1950年11月2日,《江西日报》发表了题为《反动党团特务人员赶快登记自新》的社论,高调指出:“当革命已在全国取得胜利,人民自己掌握政权的今天,是不容许那些反动党、团、特务组织继续存在与进行破坏活动的。但鉴于反动党、团、特务人员的各种不同的情况,本‘首恶者必办,胁从者不问,立功者受奖’的精神,南昌市军事管制委员会特于本日颁发了布告,号召本市反动党、团、特务人员立即申请悔过登记,不论是动摇的、坚决的,不论是残留的、潜伏的,也不论尚在活动或无何活动的,更不论其为首要或次要,胁从或自觉等等;均限期向各指定机关登记,缴出一切证件、武器、组织、电台、档案、停止一切反革命活动,重新做人。”1这篇社论发出后,各地迅速响应,一场暴风骤雨式的“反动党团人员自新运动”很快在全省各个机关、工矿、学校、村社等单位拉开序幕,诸承光所在的赣西南人民麻织厂也不例外。12月,他响应政策,主动填写了“反动党团人员自新登记表”,声明退出国民党,“此后永远不进行反对人民政府及人民解放军的活动”。他原以为这样就能万事了然,没想到适得其反,到了1951年,他的政治处境徒然变得险恶起来。

1951年6月1日,麻织厂的领导找诸承光谈话,要求他填写“各机关工厂企业学校嫌疑分子调查登记表”,老实交代自己的历史问题。
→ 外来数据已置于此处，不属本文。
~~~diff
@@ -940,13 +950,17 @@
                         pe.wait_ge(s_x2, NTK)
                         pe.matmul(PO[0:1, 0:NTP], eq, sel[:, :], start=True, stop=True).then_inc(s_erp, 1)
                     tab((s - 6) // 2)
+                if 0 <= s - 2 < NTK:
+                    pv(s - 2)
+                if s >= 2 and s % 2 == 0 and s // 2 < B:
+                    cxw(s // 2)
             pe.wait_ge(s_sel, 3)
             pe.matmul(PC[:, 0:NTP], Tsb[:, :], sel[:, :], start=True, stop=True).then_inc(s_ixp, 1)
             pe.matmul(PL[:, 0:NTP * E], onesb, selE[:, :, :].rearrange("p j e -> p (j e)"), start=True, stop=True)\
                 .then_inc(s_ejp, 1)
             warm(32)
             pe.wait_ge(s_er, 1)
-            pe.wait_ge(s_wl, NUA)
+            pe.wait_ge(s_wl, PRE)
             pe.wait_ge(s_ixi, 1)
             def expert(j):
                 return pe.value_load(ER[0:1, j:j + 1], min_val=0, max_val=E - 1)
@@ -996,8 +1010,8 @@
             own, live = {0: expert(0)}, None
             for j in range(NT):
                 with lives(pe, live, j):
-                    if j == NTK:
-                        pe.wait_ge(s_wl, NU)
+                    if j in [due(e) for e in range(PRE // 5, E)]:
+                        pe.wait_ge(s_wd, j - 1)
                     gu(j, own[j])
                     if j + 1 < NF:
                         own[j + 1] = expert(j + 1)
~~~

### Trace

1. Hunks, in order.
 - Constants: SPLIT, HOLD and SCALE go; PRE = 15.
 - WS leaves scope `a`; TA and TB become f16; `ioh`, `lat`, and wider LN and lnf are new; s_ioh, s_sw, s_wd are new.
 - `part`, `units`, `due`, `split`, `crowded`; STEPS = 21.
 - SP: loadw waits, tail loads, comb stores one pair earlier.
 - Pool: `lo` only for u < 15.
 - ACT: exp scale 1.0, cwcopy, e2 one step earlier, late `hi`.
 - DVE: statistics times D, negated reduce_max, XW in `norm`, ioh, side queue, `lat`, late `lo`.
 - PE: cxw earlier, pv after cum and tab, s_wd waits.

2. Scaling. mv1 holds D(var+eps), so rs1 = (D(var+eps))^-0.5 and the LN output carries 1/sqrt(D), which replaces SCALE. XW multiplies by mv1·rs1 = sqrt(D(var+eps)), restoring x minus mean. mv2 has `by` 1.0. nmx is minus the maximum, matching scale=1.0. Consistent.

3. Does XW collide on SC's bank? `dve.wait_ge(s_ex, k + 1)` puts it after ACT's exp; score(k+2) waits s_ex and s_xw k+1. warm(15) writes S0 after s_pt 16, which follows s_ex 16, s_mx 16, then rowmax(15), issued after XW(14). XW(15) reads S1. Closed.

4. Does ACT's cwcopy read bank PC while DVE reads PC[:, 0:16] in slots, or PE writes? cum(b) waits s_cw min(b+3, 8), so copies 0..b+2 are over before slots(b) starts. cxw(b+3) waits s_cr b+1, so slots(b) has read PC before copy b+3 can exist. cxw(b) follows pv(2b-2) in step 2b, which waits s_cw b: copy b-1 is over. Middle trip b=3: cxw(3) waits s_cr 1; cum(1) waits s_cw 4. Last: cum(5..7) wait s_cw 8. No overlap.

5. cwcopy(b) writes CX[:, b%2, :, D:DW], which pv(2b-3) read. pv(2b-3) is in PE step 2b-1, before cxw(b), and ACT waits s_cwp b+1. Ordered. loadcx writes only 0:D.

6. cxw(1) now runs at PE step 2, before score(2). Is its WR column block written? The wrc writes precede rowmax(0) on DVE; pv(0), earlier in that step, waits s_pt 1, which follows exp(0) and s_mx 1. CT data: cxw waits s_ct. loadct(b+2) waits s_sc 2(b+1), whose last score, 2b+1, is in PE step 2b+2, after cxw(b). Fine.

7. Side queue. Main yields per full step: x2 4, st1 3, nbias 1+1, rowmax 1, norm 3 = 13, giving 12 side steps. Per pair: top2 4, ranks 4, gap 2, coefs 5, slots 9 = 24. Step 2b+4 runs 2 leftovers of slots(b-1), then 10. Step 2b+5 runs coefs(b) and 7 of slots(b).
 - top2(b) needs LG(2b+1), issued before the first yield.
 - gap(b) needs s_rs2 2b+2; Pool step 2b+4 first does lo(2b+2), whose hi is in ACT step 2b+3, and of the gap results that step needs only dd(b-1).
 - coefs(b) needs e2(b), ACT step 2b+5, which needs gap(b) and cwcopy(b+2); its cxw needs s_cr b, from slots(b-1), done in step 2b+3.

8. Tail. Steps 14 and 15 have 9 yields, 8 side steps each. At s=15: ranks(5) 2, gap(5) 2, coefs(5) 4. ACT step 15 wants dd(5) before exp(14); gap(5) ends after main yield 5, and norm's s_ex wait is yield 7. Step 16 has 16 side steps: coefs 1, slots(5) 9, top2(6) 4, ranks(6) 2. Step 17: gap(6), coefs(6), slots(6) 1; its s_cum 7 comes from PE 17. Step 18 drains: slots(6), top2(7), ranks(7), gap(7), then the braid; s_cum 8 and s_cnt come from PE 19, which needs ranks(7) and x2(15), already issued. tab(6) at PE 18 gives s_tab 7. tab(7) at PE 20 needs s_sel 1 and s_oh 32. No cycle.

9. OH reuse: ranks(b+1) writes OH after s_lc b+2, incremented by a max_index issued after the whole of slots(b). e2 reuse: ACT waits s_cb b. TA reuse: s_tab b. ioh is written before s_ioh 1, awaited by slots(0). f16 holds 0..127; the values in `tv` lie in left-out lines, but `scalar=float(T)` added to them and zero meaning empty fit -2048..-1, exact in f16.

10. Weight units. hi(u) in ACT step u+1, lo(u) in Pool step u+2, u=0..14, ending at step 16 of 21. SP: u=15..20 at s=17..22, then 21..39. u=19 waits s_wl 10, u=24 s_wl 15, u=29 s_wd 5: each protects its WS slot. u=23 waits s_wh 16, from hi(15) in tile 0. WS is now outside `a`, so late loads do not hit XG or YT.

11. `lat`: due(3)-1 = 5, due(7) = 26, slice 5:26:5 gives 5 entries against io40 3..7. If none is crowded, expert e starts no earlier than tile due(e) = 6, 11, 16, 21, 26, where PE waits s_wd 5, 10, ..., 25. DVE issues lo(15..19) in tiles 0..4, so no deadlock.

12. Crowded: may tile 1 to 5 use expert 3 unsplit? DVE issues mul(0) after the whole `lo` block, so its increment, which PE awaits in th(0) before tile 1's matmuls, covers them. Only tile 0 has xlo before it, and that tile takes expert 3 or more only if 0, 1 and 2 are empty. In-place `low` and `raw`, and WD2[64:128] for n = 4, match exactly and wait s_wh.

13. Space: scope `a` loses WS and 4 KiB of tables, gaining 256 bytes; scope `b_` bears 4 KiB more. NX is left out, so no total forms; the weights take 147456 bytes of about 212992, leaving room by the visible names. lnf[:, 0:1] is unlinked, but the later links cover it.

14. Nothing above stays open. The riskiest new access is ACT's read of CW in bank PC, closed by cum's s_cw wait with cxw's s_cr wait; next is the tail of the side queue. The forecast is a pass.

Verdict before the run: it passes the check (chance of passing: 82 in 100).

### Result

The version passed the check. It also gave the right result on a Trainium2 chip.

对于这场深入灵魂的“自新运动”,诸承光不是不知道,也不是没有想过某一天终究会轮到自己,但当事情真的来临之后,他才发现,过去的四十多年,坎坷艰难,他在乱世中苟延残喘,只是为了保住性命,他的人生根本没有任何华丽的色彩可言,更没有特别的经历可供大肆渲染。眼下,儿子被羁押,父亲年老无业,二弟诸诚芳跟着蒋家王朝去了台湾,三弟诸承翰远在杭州,家里只有他和妻子相依为命。多年的漂泊不定,以至于他连处固定的房产都没有,只能拖家带口寄居在慈姑岭31号一处破旧民房里。他不过是滚滚红尘中的一缕轻烟,无足轻重。但是,这只是他一厢情愿的想法,要让组织相信这一切,放自己“过关”,可不是那么容易的事情。于是,他积极配合厂里的调查,填写了相关表格。

这次调查只是一个初步的摸底。因为整个调查表填写的相当简单,并且不是由诸承光本人填写的。在“嫌疑主要材料摘要”一栏中,调查人员总结了两点问题:

常在职工面前说麻织厂无发展前途,影响职工干的不起劲;

学习时站在反动立场,争论宋、孔二者非官僚资本,因他曾在宋、孔二者部下工作过。

看来,诸承光之所以被怀疑为嫌疑分子,主要原因是他在厂里散布了不利于工人埋头苦干的消极言论,同时又为官僚资本家进行辩护。相较之下,后者是绝对被不允许的,在特殊情况下,这样的行为甚至可以视为“罪大恶极”的铁证。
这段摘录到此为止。